§ Data records
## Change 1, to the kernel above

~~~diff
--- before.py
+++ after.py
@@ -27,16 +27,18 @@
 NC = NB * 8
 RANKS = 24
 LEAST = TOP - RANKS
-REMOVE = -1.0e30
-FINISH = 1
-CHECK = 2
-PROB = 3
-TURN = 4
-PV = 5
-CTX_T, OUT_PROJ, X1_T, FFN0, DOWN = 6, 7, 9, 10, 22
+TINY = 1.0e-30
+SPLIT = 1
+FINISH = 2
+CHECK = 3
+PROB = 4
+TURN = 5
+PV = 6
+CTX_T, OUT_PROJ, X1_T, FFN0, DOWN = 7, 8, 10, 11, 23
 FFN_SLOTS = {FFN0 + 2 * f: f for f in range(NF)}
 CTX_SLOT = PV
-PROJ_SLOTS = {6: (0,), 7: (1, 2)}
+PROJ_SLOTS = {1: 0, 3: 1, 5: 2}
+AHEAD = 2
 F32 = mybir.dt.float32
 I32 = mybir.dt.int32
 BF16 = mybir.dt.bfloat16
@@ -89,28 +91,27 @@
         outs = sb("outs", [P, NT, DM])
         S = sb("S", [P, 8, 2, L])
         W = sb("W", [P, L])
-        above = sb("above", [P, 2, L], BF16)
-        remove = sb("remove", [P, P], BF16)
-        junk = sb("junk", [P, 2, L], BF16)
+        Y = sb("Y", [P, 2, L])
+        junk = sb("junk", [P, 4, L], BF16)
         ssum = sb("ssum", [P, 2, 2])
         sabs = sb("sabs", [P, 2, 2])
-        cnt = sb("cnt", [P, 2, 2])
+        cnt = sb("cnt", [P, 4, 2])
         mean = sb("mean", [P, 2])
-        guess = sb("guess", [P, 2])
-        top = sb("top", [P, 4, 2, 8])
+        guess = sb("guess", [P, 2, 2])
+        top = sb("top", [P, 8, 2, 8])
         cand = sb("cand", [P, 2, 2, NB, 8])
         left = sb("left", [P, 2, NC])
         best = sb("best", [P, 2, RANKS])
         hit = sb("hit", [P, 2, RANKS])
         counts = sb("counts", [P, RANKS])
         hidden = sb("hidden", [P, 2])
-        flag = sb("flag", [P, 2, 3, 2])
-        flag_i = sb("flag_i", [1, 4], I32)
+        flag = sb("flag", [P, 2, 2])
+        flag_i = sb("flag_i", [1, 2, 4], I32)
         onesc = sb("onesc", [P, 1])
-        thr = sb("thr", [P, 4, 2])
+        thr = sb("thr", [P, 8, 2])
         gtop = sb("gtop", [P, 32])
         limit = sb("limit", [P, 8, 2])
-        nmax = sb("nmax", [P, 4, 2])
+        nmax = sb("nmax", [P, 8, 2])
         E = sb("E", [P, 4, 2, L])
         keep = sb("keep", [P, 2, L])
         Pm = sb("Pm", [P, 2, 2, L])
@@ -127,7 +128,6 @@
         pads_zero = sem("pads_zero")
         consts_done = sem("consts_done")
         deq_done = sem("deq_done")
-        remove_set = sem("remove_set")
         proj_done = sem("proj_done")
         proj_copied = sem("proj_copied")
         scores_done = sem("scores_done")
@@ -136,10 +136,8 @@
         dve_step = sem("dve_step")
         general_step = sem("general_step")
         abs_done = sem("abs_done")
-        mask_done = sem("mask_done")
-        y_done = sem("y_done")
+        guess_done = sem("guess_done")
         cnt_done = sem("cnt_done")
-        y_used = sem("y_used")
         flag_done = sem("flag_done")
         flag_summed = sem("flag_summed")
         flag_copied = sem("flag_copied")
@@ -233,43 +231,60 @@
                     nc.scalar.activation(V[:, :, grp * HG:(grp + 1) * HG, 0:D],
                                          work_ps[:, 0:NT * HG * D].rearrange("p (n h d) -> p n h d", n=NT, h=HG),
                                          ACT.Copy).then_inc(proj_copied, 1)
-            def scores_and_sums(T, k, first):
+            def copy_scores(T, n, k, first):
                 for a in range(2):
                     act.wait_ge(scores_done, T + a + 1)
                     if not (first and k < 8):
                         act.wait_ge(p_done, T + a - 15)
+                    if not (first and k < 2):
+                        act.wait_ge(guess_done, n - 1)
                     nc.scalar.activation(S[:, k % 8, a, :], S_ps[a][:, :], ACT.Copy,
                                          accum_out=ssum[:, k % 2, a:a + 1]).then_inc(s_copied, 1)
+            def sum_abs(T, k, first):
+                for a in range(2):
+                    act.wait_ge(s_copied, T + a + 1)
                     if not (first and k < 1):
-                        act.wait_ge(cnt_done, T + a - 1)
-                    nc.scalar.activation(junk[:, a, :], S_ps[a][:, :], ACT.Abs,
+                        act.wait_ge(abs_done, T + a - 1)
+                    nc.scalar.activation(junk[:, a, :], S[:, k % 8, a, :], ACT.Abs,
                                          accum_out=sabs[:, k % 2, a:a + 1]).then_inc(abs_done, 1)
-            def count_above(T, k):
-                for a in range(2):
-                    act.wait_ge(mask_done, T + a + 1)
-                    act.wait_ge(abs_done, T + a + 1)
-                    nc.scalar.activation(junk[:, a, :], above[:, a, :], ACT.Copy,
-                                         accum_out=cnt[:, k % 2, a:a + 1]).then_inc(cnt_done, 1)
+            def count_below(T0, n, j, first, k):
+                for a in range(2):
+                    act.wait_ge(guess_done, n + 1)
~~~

§ Action item
Write out every record, exactly as written.

§ Response
## Change 1, to the kernel above

~~~diff
--- before.py
+++ after.py
@@ -27,16 +27,18 @@
 NC = NB * 8
 RANKS = 24
 LEAST = TOP - RANKS
-REMOVE = -1.0e30
-FINISH = 1
-CHECK = 2
-PROB = 3
-TURN = 4
-PV = 5
-CTX_T, OUT_PROJ, X1_T, FFN0, DOWN = 6, 7, 9, 10, 22
+TINY = 1.0e-30
+SPLIT = 1
+FINISH = 2
+CHECK = 3
+PROB = 4
+TURN = 5
+PV = 6
+CTX_T, OUT_PROJ, X1_T, FFN0, DOWN = 7, 8, 10, 11, 23
 FFN_SLOTS = {FFN0 + 2 * f: f for f in range(NF)}
 CTX_SLOT = PV
-PROJ_SLOTS = {6: (0,), 7: (1, 2)}
+PROJ_SLOTS = {1: 0, 3: 1, 5: 2}
+AHEAD = 2
 F32 = mybir.dt.float32
 I32 = mybir.dt.int32
 BF16 = mybir.dt.bfloat16
@@ -89,28 +91,27 @@
         outs = sb("outs", [P, NT, DM])
         S = sb("S", [P, 8, 2, L])
         W = sb("W", [P, L])
-        above = sb("above", [P, 2, L], BF16)
-        remove = sb("remove", [P, P], BF16)
-        junk = sb("junk", [P, 2, L], BF16)
+        Y = sb("Y", [P, 2, L])
+        junk = sb("junk", [P, 4, L], BF16)
         ssum = sb("ssum", [P, 2, 2])
         sabs = sb("sabs", [P, 2, 2])
-        cnt = sb("cnt", [P, 2, 2])
+        cnt = sb("cnt", [P, 4, 2])
         mean = sb("mean", [P, 2])
-        guess = sb("guess", [P, 2])
-        top = sb("top", [P, 4, 2, 8])
+        guess = sb("guess", [P, 2, 2])
+        top = sb("top", [P, 8, 2, 8])
         cand = sb("cand", [P, 2, 2, NB, 8])
         left = sb("left", [P, 2, NC])
         best = sb("best", [P, 2, RANKS])
         hit = sb("hit", [P, 2, RANKS])
         counts = sb("counts", [P, RANKS])
         hidden = sb("hidden", [P, 2])
-        flag = sb("flag", [P, 2, 3, 2])
-        flag_i = sb("flag_i", [1, 4], I32)
+        flag = sb("flag", [P, 2, 2])
+        flag_i = sb("flag_i", [1, 2, 4], I32)
         onesc = sb("onesc", [P, 1])
-        thr = sb("thr", [P, 4, 2])
+        thr = sb("thr", [P, 8, 2])
         gtop = sb("gtop", [P, 32])
         limit = sb("limit", [P, 8, 2])
-        nmax = sb("nmax", [P, 4, 2])
+        nmax = sb("nmax", [P, 8, 2])
         E = sb("E", [P, 4, 2, L])
         keep = sb("keep", [P, 2, L])
         Pm = sb("Pm", [P, 2, 2, L])
@@ -127,7 +128,6 @@
         pads_zero = sem("pads_zero")
         consts_done = sem("consts_done")
         deq_done = sem("deq_done")
-        remove_set = sem("remove_set")
         proj_done = sem("proj_done")
         proj_copied = sem("proj_copied")
         scores_done = sem("scores_done")
@@ -136,10 +136,8 @@
         dve_step = sem("dve_step")
         general_step = sem("general_step")
         abs_done = sem("abs_done")
-        mask_done = sem("mask_done")
-        y_done = sem("y_done")
+        guess_done = sem("guess_done")
         cnt_done = sem("cnt_done")
-        y_used = sem("y_used")
         flag_done = sem("flag_done")
         flag_summed = sem("flag_summed")
         flag_copied = sem("flag_copied")
@@ -233,43 +231,60 @@
                     nc.scalar.activation(V[:, :, grp * HG:(grp + 1) * HG, 0:D],
                                          work_ps[:, 0:NT * HG * D].rearrange("p (n h d) -> p n h d", n=NT, h=HG),
                                          ACT.Copy).then_inc(proj_copied, 1)
-            def scores_and_sums(T, k, first):
+            def copy_scores(T, n, k, first):
                 for a in range(2):
                     act.wait_ge(scores_done, T + a + 1)
                     if not (first and k < 8):
                         act.wait_ge(p_done, T + a - 15)
+                    if not (first and k < 2):
+                        act.wait_ge(guess_done, n - 1)
                     nc.scalar.activation(S[:, k % 8, a, :], S_ps[a][:, :], ACT.Copy,
                                          accum_out=ssum[:, k % 2, a:a + 1]).then_inc(s_copied, 1)
+            def sum_abs(T, k, first):
+                for a in range(2):
+                    act.wait_ge(s_copied, T + a + 1)
                     if not (first and k < 1):
-                        act.wait_ge(cnt_done, T + a - 1)
-                    nc.scalar.activation(junk[:, a, :], S_ps[a][:, :], ACT.Abs,
+                        act.wait_ge(abs_done, T + a - 1)
+                    nc.scalar.activation(junk[:, a, :], S[:, k % 8, a, :], ACT.Abs,
                                          accum_out=sabs[:, k % 2, a:a + 1]).then_inc(abs_done, 1)
-            def count_above(T, k):
-                for a in range(2):
-                    act.wait_ge(mask_done, T + a + 1)
-                    act.wait_ge(abs_done, T + a + 1)
-                    nc.scalar.activation(junk[:, a, :], above[:, a, :], ACT.Copy,
-                                         accum_out=cnt[:, k % 2, a:a + 1]).then_inc(cnt_done, 1)
+            def count_below(T0, n, j, first, k):
+                for a in range(2):
+                    act.wait_ge(guess_done, n + 1)
~~~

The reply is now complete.